Architecture Overview

Consul is designed around the concept of a Consul Agent. The agent is deployed as a single Go binary and runs on every node in a cluster.

A small subset of agents, usually 3 to 7, run in server mode and participate in the Raft Consensus Protocol. The Consul servers hold a consistent view of the state of the cluster, including the service catalog and the health state of services and nodes as well as other items like Consul's key/value store contents. An agent in server mode is a superset of the client capabilities that follow.

All the remaining agents in a cluster run in client mode. Applications on client nodes use their local agent in client mode to register services and to discover other services or interact with the key/value store. For the latter queries, the agent sends RPC requests internally to one of the Consul servers for the information. None of the key/value data is on any of the client agents, for example, it's always fetched on the fly from a Consul server.

Both client and server mode agents participate in a Gossip Protocol which provides two important mechanisms. First, it allows for agents to learn about all the other agents in the cluster, just by joining initially with a single existing member of the cluster. This allows clients to discover new Consul servers. Second, the gossip protocol provides a distributed failure detector, whereby the agents in the cluster randomly probe each other at regular intervals. Because of this failure detector, Consul can run health checks locally on each agent and just sent edge-triggered updates when the state of a health check changes, confident that if the agent dies altogether then the cluster will detect that. This makes Consul's health checking design very scaleable compared to centralized systems with a central polling type of design.
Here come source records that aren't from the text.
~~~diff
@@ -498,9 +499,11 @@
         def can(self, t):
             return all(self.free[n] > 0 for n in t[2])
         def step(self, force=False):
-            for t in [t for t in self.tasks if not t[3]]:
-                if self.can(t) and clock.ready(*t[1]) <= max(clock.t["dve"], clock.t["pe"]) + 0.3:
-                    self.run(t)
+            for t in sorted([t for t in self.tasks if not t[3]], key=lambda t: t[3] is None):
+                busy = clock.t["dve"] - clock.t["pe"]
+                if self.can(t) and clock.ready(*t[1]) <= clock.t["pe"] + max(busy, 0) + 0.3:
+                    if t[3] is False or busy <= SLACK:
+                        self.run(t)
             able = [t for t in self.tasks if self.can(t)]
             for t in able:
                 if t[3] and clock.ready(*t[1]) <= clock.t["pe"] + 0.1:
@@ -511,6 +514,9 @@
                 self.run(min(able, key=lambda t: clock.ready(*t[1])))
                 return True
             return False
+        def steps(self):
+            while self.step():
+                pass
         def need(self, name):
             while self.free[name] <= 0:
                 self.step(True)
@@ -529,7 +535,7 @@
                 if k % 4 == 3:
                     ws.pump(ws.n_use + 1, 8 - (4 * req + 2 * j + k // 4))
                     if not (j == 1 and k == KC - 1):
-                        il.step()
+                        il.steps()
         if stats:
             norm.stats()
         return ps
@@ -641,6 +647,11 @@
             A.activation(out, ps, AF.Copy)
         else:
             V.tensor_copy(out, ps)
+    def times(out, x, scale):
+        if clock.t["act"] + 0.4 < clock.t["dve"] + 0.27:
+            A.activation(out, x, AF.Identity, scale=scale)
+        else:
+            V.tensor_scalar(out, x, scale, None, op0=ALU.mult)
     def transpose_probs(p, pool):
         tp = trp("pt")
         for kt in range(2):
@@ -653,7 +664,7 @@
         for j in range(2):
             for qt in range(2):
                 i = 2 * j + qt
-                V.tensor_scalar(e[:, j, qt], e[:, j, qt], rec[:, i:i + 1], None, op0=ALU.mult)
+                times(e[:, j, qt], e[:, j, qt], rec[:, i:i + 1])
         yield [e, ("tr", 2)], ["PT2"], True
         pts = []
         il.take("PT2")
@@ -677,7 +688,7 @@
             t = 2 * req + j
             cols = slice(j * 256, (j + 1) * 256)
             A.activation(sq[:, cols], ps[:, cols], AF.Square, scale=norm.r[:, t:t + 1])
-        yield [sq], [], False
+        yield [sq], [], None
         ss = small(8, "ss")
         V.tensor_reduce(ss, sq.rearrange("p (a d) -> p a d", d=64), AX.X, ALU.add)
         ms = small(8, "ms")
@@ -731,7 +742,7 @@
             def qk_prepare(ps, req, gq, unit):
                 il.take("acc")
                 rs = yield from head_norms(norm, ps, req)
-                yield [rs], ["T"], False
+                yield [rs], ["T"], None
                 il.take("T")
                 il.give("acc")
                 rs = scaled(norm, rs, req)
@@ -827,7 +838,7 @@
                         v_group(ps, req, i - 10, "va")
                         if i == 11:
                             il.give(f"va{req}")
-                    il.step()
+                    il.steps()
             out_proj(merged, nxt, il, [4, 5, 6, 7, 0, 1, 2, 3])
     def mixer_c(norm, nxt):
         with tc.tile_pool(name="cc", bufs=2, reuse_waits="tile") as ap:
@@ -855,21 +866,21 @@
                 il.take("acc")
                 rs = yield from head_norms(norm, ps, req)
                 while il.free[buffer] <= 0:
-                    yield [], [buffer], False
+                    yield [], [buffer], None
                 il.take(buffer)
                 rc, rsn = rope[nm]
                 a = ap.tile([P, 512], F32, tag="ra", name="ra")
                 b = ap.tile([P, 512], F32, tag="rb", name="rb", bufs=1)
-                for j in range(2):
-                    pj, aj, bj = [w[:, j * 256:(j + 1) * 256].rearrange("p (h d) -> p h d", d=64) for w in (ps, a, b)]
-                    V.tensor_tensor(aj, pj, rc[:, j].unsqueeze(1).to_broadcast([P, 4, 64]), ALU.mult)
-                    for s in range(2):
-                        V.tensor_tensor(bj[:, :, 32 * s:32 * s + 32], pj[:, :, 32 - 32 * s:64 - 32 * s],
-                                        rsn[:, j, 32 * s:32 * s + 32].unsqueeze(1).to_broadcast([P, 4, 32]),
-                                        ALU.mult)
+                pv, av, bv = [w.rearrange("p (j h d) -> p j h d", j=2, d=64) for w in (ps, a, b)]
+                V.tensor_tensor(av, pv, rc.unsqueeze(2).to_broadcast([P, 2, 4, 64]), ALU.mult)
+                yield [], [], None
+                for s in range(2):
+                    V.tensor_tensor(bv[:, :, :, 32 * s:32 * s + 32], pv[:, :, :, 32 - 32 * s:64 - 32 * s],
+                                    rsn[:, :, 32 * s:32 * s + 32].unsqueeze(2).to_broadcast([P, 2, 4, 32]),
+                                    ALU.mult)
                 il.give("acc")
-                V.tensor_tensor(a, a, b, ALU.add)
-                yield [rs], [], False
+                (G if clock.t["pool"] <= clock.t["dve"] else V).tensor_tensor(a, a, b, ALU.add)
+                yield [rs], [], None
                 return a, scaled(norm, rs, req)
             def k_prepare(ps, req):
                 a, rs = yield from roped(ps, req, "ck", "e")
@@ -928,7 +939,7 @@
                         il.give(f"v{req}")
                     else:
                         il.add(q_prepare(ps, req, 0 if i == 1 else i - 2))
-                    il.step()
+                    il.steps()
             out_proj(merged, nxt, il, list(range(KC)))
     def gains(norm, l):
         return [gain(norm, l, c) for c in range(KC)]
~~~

There are many other aspects of Consul that are well-covered in Consul's Internals Guides.

Source Code Layout

Shared Components

The components in this section are shared between Consul agents in client and server modes.

Directory Contents
command/agent This contains the actual CLI command implementation for the consul agent command, which mostly just invokes an agent object from the agent package.
agent This is where the agent object is defined, and the top level agent package has all of the functionality that's common to both client and server agents. This includes things like service registration, the HTTP and DNS endpoints, watches, and top-level glue for health checks.
agent/config This has all the user-facing configuration processing code, as well as the internal configuration structure that's used by the agent.
agent/checks This has implementations for the different health check types.
agent/ae, agent/local These are used together to power the agent's Anti-Entropy Sync Back process to the Consul servers.
agent/router, agent/pool These are used for routing RPC queries to Consul servers and for connection pooling.
agent/structs This has definitions of all the internal RPC protocol request and response structures.

Other Components

There are several other top-level packages used internally by Consul as well as externally by other applications.

Directory Contents
api This api package provides an official Go API client for Consul, which is also used by Consul's CLI commands to communicate with the local Consul agent.
api/watch This has implementation details for Consul's watches, used both internally to Consul and by the watch CLI command.
website This has the full source code for consul.io. Pull requests can update the source code and Consul's documentation all together.